YOUR INSTRUCTIONS: In the records below, find the line with "REGION, ROW), fp32).ap()" and the line with "[P, E], i32)". Print both exactly, along with every line between them, and no other line.

EXTRACTED MATERIAL:
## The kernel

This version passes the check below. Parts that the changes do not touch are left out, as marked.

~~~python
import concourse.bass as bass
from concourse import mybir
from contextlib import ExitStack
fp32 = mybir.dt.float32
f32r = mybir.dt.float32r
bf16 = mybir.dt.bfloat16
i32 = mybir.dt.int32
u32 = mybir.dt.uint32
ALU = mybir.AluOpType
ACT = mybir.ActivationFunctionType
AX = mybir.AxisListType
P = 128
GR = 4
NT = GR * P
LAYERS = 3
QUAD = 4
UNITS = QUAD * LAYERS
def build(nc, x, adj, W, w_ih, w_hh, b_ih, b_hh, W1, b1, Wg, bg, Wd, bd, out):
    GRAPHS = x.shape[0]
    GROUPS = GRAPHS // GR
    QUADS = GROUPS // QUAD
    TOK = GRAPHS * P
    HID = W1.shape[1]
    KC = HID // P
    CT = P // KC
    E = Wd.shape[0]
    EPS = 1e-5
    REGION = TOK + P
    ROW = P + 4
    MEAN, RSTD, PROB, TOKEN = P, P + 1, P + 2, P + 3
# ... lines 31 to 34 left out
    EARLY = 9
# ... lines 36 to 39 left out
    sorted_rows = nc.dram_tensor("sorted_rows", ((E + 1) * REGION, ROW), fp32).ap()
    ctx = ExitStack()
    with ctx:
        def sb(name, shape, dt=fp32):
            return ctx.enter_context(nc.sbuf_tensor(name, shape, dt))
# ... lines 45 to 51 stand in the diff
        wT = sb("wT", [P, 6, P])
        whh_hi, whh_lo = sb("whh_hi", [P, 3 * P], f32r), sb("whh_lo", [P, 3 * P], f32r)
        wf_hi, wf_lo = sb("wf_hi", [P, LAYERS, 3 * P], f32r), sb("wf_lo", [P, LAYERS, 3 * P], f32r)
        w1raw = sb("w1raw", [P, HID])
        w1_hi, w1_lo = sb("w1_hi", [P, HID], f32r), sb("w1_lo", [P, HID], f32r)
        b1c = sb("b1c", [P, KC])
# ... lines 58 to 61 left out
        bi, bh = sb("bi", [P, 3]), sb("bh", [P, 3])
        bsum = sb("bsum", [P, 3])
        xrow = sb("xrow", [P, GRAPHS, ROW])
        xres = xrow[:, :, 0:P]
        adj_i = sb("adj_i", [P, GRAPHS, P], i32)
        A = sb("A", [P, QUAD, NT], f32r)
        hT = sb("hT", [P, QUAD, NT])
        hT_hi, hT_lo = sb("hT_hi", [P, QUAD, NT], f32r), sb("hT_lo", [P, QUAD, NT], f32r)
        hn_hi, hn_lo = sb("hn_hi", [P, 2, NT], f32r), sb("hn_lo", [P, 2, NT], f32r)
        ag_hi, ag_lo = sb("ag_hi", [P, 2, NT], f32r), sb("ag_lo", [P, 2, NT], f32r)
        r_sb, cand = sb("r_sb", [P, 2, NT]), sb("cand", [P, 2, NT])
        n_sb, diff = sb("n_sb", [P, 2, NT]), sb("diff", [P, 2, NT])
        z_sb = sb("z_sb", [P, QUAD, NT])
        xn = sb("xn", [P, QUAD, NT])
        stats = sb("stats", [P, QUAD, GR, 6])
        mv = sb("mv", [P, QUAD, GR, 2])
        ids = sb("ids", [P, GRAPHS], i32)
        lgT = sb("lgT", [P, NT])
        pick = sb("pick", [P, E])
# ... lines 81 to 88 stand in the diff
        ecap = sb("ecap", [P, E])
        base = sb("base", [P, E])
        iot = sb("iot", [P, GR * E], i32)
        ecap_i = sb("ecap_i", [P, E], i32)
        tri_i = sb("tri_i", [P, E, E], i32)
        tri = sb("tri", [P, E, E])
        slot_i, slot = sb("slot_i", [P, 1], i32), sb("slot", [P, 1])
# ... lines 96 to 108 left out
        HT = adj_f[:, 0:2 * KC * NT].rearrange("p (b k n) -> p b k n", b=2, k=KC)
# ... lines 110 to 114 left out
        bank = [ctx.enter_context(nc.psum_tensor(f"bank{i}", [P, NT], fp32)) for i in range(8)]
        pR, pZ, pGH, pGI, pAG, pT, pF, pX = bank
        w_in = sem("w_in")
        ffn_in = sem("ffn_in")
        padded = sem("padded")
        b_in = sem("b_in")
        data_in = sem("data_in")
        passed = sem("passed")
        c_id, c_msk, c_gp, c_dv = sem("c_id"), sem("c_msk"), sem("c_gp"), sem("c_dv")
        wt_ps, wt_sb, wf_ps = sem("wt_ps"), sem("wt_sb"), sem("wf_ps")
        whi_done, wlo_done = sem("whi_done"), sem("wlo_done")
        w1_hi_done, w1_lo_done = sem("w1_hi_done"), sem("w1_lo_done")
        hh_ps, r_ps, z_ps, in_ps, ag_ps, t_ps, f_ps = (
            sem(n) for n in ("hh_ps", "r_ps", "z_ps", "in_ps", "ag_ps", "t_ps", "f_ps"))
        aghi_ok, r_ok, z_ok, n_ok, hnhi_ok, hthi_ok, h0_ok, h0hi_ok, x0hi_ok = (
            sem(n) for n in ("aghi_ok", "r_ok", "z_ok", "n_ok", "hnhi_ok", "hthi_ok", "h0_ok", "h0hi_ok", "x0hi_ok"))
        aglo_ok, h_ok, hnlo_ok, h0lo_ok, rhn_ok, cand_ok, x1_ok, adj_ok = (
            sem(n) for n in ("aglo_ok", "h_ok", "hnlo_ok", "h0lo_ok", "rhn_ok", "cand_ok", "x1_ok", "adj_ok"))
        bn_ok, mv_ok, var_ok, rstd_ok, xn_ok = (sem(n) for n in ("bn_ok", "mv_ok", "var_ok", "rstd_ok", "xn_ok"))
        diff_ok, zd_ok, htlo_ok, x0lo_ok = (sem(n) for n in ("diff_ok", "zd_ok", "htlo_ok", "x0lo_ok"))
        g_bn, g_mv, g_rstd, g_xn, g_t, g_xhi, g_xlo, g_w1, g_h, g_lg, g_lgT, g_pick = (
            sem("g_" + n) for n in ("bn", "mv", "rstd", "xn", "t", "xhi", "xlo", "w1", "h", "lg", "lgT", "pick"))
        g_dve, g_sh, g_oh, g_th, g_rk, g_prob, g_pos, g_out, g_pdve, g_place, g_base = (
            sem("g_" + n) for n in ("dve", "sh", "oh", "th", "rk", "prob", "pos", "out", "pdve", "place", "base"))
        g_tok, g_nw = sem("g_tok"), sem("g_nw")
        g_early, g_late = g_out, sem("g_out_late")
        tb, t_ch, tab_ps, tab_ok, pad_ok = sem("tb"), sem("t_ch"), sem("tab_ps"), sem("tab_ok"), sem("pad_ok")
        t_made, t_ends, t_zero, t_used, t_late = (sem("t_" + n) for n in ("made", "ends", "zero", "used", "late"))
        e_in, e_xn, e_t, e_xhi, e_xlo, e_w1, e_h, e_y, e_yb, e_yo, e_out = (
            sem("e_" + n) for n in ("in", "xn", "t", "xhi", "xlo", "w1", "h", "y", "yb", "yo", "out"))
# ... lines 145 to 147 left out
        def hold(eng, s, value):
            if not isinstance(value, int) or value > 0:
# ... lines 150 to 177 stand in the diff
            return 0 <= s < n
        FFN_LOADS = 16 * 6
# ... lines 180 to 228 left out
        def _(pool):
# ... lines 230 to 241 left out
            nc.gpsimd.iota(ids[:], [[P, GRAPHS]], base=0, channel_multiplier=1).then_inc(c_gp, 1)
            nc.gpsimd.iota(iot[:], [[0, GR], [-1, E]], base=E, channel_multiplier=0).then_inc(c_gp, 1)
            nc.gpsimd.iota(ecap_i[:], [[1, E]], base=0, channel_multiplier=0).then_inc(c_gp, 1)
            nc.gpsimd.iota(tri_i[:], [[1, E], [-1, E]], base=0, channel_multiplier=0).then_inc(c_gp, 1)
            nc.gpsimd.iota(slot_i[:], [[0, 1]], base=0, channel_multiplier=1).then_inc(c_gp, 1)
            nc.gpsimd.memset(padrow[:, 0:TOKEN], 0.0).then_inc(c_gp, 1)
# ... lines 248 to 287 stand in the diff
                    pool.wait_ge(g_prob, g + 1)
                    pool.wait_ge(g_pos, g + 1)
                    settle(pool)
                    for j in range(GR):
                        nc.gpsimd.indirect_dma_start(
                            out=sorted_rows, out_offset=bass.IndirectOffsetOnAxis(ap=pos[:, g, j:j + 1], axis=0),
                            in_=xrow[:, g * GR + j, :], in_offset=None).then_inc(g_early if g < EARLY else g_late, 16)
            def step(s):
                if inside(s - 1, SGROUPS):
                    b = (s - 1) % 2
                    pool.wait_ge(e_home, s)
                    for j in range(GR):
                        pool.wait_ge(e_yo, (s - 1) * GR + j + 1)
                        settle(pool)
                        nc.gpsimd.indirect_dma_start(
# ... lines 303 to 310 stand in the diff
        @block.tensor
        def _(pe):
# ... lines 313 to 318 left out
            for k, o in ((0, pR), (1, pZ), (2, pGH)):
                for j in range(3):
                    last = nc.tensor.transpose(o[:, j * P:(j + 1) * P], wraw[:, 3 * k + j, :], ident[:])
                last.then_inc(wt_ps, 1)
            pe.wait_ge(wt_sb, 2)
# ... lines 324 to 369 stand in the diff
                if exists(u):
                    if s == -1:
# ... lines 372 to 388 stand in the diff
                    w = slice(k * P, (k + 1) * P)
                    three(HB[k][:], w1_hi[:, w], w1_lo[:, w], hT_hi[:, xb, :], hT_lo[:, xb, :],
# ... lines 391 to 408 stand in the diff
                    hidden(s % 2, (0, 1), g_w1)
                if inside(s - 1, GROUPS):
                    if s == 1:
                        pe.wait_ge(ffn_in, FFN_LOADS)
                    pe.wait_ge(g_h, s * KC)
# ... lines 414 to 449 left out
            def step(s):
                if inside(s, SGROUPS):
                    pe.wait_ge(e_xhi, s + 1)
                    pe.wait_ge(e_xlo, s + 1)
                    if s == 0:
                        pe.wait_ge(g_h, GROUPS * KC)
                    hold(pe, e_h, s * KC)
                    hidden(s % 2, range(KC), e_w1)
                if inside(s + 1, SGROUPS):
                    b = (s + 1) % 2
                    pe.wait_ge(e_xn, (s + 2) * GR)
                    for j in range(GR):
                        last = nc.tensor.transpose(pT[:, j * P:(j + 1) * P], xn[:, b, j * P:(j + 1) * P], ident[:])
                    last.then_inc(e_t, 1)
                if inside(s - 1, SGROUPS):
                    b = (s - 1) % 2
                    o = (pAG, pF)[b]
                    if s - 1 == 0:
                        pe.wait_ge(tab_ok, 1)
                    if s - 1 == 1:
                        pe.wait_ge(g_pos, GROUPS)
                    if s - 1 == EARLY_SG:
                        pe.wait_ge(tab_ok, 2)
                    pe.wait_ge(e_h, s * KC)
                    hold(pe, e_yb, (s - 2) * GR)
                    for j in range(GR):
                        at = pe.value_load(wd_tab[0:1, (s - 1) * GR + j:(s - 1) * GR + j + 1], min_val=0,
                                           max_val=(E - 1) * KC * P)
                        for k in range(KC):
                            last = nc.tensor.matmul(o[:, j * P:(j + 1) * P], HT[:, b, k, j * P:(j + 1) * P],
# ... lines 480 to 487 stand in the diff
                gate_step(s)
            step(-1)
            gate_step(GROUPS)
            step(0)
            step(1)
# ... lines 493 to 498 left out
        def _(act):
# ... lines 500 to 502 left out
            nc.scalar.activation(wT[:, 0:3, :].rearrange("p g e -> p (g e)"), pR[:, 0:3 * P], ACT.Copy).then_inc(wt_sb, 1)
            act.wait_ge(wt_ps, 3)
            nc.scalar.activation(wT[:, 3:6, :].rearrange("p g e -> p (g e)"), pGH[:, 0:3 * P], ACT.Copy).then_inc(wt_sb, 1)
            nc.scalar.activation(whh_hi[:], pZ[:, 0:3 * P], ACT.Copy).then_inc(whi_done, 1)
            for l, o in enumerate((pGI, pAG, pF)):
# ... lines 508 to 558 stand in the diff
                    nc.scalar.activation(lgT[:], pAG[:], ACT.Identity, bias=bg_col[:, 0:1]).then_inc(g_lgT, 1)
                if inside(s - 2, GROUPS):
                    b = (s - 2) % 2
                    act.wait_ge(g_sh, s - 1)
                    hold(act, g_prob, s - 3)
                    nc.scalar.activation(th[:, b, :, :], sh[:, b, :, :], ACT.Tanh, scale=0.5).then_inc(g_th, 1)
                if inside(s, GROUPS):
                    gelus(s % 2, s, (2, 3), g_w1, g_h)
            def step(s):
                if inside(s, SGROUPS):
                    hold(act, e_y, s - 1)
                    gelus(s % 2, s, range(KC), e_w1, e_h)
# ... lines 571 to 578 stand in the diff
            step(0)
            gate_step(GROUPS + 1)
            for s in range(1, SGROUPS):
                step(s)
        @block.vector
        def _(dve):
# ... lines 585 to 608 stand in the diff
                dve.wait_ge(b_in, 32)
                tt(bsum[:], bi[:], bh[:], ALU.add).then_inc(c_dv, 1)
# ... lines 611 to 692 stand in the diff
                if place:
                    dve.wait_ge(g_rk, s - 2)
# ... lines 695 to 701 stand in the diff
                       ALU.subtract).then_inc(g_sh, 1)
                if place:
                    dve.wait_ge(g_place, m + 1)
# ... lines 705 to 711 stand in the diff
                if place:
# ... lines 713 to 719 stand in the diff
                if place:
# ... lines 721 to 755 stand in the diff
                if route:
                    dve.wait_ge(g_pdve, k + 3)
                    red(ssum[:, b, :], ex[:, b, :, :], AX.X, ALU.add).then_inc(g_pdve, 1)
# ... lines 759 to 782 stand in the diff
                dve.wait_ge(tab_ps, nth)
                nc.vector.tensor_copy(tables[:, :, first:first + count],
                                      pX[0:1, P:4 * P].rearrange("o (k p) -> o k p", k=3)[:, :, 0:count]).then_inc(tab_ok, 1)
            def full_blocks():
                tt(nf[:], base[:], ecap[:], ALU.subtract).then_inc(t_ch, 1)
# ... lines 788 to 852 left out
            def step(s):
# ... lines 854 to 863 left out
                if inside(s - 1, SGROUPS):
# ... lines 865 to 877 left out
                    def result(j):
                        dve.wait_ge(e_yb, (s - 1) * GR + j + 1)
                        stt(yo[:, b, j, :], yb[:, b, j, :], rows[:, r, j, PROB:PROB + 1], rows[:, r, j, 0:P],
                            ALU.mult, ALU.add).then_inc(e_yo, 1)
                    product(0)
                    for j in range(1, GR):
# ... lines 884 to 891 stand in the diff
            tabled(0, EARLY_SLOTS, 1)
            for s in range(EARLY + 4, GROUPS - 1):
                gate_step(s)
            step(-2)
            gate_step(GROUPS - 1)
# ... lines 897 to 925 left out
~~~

EXERCISE OUTPUT:
    sorted_rows = nc.dram_tensor("sorted_rows", ((E + 1) * REGION, ROW), fp32).ap()
    ctx = ExitStack()
    with ctx:
        def sb(name, shape, dt=fp32):
            return ctx.enter_context(nc.sbuf_tensor(name, shape, dt))
# ... lines 45 to 51 stand in the diff
        wT = sb("wT", [P, 6, P])
        whh_hi, whh_lo = sb("whh_hi", [P, 3 * P], f32r), sb("whh_lo", [P, 3 * P], f32r)
        wf_hi, wf_lo = sb("wf_hi", [P, LAYERS, 3 * P], f32r), sb("wf_lo", [P, LAYERS, 3 * P], f32r)
        w1raw = sb("w1raw", [P, HID])
        w1_hi, w1_lo = sb("w1_hi", [P, HID], f32r), sb("w1_lo", [P, HID], f32r)
        b1c = sb("b1c", [P, KC])
# ... lines 58 to 61 left out
        bi, bh = sb("bi", [P, 3]), sb("bh", [P, 3])
        bsum = sb("bsum", [P, 3])
        xrow = sb("xrow", [P, GRAPHS, ROW])
        xres = xrow[:, :, 0:P]
        adj_i = sb("adj_i", [P, GRAPHS, P], i32)
        A = sb("A", [P, QUAD, NT], f32r)
        hT = sb("hT", [P, QUAD, NT])
        hT_hi, hT_lo = sb("hT_hi", [P, QUAD, NT], f32r), sb("hT_lo", [P, QUAD, NT], f32r)
        hn_hi, hn_lo = sb("hn_hi", [P, 2, NT], f32r), sb("hn_lo", [P, 2, NT], f32r)
        ag_hi, ag_lo = sb("ag_hi", [P, 2, NT], f32r), sb("ag_lo", [P, 2, NT], f32r)
        r_sb, cand = sb("r_sb", [P, 2, NT]), sb("cand", [P, 2, NT])
        n_sb, diff = sb("n_sb", [P, 2, NT]), sb("diff", [P, 2, NT])
        z_sb = sb("z_sb", [P, QUAD, NT])
        xn = sb("xn", [P, QUAD, NT])
        stats = sb("stats", [P, QUAD, GR, 6])
        mv = sb("mv", [P, QUAD, GR, 2])
        ids = sb("ids", [P, GRAPHS], i32)
        lgT = sb("lgT", [P, NT])
        pick = sb("pick", [P, E])
# ... lines 81 to 88 stand in the diff
        ecap = sb("ecap", [P, E])
        base = sb("base", [P, E])
        iot = sb("iot", [P, GR * E], i32)
        ecap_i = sb("ecap_i", [P, E], i32)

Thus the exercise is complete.